* _PROBLEM TO WORK ON_
Would you return the lines from the one that contains "L0_attn_out_w: bfloat16 [128, 128]" to the last line of the entries below, exactly and with nothing added?

Excerpts from a dataset
*-*-*

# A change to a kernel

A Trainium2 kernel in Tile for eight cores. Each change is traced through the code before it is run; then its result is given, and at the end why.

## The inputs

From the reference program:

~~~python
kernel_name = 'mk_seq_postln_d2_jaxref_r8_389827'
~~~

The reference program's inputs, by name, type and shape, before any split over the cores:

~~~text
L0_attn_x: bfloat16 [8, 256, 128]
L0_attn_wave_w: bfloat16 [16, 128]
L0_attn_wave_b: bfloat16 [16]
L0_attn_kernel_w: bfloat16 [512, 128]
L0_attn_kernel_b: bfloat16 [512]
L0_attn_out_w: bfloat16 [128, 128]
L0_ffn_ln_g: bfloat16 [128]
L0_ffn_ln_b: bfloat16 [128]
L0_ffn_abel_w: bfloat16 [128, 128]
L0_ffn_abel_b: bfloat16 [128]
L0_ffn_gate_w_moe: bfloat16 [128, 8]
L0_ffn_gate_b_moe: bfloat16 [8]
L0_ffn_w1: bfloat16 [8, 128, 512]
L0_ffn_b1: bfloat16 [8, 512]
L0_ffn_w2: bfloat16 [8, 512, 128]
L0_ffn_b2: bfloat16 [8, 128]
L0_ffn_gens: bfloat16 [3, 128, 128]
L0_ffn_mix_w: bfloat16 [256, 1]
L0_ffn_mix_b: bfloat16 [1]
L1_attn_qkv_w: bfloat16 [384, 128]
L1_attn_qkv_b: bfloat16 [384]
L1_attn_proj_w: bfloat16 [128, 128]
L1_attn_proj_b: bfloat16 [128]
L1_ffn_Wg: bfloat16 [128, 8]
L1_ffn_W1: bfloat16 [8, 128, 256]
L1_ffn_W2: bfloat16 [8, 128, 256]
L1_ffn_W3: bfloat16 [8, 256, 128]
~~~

*-*-*

* _EXPECTED ANSWER_
L0_attn_out_w: bfloat16 [128, 128]
L0_ffn_ln_g: bfloat16 [128]
L0_ffn_ln_b: bfloat16 [128]
L0_ffn_abel_w: bfloat16 [128, 128]
L0_ffn_abel_b: bfloat16 [128]
L0_ffn_gate_w_moe: bfloat16 [128, 8]
L0_ffn_gate_b_moe: bfloat16 [8]
L0_ffn_w1: bfloat16 [8, 128, 512]
L0_ffn_b1: bfloat16 [8, 512]
L0_ffn_w2: bfloat16 [8, 512, 128]
L0_ffn_b2: bfloat16 [8, 128]
L0_ffn_gens: bfloat16 [3, 128, 128]
L0_ffn_mix_w: bfloat16 [256, 1]
L0_ffn_mix_b: bfloat16 [1]
L1_attn_qkv_w: bfloat16 [384, 128]
L1_attn_qkv_b: bfloat16 [384]
L1_attn_proj_w: bfloat16 [128, 128]
L1_attn_proj_b: bfloat16 [128]
L1_ffn_Wg: bfloat16 [128, 8]
L1_ffn_W1: bfloat16 [8, 128, 256]
L1_ffn_W2: bfloat16 [8, 128, 256]
L1_ffn_W3: bfloat16 [8, 256, 128]
~~~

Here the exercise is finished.